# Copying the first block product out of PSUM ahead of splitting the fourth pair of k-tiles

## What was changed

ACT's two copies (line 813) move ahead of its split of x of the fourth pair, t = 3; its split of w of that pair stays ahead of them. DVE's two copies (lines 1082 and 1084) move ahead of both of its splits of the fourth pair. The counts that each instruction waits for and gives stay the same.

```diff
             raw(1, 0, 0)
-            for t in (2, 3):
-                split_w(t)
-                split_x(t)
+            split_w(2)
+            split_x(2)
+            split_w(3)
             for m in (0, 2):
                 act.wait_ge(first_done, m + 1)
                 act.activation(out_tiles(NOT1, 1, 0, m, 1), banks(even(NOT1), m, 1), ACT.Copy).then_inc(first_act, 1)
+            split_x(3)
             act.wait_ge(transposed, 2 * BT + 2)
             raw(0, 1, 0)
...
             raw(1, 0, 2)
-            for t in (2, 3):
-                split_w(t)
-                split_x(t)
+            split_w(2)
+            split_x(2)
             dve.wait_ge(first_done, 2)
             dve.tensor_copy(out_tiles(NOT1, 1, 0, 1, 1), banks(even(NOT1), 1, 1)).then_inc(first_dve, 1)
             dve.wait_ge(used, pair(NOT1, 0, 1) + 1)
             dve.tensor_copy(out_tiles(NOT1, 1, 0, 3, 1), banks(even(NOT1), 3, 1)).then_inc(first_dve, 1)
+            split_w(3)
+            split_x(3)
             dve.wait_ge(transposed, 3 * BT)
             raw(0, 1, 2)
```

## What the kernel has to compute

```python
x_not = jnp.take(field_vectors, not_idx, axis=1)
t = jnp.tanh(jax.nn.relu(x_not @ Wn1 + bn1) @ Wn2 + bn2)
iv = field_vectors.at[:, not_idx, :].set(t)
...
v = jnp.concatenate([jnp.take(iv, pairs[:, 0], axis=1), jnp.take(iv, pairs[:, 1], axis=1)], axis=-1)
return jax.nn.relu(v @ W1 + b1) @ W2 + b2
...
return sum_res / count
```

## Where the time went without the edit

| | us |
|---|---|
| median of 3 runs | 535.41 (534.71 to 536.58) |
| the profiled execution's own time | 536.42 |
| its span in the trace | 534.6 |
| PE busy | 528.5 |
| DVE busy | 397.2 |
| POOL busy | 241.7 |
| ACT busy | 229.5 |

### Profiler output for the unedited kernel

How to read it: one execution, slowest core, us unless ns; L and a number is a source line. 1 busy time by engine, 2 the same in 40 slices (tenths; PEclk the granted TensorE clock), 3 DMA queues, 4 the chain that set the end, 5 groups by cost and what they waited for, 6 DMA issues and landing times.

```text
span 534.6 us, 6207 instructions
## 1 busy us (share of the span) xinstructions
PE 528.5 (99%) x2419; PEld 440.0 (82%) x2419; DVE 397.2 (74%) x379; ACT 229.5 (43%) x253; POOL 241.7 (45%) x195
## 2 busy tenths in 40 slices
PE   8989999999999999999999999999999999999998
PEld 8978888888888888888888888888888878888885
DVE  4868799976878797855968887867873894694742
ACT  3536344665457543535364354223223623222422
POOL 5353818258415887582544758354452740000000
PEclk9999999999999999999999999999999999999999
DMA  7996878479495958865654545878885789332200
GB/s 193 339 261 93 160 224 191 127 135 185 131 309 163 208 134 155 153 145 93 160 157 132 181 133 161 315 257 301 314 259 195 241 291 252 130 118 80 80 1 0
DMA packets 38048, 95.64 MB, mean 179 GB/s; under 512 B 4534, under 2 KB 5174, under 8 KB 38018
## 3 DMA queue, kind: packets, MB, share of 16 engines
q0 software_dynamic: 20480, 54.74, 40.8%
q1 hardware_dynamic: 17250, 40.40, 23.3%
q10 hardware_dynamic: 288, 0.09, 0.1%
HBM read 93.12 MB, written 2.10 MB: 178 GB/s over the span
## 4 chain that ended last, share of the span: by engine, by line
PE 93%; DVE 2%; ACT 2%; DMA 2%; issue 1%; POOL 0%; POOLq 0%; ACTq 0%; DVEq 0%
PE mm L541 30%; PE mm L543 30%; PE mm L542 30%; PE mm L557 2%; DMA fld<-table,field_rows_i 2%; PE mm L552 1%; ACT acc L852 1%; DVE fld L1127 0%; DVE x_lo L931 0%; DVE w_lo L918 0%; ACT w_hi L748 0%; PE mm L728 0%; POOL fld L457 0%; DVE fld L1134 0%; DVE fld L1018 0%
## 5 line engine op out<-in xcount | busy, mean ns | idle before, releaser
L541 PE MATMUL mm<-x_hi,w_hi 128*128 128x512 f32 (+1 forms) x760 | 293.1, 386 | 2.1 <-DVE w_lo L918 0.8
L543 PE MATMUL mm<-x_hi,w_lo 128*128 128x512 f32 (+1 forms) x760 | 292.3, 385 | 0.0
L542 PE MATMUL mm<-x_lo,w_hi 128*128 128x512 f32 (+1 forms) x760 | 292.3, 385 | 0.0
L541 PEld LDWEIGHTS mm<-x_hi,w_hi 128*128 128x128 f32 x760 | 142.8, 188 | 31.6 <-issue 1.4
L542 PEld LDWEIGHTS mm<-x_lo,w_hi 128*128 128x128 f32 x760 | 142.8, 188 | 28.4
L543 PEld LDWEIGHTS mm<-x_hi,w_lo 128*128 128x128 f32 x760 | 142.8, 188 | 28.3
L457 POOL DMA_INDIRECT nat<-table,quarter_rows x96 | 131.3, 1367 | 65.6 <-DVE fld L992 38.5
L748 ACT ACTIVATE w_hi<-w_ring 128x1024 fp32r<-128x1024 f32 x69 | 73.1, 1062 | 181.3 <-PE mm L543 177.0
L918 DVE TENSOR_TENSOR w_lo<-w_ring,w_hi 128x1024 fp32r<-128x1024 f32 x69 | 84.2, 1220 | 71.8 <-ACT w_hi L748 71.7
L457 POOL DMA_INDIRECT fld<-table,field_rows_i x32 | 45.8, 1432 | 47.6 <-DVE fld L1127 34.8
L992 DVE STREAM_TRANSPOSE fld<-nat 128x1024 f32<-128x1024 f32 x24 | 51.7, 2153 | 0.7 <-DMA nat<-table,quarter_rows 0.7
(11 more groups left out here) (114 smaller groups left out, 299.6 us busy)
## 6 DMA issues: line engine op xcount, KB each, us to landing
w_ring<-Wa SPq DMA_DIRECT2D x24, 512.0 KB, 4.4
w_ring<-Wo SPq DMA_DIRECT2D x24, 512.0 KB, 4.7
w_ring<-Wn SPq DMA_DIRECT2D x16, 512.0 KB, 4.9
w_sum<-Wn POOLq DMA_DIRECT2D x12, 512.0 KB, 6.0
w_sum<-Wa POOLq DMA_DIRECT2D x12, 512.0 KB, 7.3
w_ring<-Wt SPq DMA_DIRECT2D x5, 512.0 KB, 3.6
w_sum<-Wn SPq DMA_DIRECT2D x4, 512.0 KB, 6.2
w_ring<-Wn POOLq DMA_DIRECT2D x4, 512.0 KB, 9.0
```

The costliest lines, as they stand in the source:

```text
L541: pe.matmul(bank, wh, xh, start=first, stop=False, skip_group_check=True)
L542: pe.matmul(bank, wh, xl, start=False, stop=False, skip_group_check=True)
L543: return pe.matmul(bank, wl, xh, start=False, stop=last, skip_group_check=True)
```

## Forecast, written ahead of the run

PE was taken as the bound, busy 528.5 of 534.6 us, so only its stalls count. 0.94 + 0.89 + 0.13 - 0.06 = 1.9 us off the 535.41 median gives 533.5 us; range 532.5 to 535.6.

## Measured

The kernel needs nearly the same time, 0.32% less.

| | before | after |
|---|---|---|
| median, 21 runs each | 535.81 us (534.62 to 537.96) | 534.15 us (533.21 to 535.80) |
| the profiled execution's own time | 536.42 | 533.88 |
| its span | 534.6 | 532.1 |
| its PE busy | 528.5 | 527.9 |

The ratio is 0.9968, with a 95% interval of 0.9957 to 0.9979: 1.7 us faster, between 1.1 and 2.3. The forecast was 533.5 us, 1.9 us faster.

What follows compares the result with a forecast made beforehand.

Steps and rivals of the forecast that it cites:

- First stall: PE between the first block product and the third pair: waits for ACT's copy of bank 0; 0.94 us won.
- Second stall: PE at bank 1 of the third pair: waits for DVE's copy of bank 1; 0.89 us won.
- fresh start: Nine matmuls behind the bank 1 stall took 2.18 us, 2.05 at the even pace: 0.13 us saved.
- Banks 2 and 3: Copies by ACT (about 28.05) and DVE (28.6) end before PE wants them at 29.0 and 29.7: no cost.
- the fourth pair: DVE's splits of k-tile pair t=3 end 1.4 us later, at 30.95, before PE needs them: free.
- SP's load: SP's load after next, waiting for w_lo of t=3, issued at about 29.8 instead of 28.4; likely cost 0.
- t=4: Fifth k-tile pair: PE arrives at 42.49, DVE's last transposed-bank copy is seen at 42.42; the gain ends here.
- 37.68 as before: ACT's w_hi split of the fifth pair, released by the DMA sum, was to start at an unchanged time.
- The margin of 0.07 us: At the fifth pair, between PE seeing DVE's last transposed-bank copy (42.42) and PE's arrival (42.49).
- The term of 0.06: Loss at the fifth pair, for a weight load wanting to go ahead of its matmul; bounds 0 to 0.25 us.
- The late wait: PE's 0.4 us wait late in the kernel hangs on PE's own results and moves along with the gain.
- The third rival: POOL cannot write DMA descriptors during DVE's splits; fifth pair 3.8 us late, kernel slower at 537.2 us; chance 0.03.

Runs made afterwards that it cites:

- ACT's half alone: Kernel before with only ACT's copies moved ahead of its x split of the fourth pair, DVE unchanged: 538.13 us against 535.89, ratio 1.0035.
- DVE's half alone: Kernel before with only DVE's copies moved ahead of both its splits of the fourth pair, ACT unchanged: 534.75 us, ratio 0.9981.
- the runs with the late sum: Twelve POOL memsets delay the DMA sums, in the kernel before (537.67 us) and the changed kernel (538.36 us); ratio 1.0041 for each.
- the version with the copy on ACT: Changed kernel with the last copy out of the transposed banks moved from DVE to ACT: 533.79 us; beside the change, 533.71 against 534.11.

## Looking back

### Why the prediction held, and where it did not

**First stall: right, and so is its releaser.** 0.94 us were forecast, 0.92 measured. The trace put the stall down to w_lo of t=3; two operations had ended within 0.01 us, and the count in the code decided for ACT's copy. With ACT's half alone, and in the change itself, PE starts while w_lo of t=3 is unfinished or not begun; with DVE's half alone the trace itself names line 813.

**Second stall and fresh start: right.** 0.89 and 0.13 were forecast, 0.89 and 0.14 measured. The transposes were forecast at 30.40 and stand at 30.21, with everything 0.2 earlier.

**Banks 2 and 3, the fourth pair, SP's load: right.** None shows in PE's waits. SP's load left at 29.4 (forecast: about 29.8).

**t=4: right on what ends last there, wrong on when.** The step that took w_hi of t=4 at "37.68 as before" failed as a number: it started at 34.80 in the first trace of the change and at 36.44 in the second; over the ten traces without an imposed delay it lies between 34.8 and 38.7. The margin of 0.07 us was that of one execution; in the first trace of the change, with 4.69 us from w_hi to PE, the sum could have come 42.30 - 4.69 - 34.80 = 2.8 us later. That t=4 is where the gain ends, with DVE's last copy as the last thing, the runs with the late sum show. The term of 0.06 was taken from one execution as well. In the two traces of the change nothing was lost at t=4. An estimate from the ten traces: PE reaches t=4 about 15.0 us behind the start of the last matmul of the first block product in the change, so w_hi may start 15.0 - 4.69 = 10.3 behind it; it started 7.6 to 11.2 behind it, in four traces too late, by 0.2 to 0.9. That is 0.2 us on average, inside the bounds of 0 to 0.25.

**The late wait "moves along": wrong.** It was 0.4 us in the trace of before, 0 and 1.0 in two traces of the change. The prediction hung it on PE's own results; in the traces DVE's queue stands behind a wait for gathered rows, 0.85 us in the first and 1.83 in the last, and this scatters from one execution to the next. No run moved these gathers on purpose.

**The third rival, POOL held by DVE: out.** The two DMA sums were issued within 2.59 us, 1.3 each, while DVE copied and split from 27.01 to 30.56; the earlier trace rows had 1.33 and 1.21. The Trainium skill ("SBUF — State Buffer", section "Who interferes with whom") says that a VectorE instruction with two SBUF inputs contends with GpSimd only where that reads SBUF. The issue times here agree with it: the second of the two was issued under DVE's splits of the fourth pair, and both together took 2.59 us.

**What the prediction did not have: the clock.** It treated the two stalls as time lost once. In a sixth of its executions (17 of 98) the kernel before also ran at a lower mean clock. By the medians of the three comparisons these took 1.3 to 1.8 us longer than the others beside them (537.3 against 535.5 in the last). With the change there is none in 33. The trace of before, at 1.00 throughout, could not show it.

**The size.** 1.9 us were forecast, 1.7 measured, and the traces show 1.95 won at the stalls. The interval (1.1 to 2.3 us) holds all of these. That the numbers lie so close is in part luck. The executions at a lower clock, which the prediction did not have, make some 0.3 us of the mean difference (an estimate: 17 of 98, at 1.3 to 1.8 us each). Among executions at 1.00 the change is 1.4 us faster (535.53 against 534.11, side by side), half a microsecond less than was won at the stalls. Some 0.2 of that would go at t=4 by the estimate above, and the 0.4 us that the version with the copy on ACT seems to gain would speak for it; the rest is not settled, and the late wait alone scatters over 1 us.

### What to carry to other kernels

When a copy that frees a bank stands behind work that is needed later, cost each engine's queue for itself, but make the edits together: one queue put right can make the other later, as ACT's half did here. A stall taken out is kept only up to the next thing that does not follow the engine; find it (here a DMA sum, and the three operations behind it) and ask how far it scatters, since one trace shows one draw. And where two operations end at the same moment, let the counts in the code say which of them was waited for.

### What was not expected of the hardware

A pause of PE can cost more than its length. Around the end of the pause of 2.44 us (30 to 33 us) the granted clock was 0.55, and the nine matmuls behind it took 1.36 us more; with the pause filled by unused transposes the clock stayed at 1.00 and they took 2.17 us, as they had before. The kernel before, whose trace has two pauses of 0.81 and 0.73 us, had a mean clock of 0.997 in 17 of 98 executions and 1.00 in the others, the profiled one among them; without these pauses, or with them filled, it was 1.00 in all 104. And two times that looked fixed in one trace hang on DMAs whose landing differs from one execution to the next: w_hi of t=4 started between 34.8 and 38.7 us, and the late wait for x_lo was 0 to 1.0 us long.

**PROBLEM TO WORK ON**
Please give again only the lines from the start of the material through the line holding "## What was changed", exactly as they are written.

**OUTPUT FOR THIS TASK**
# Copying the first block product out of PSUM ahead of splitting the fourth pair of k-tiles

## What was changed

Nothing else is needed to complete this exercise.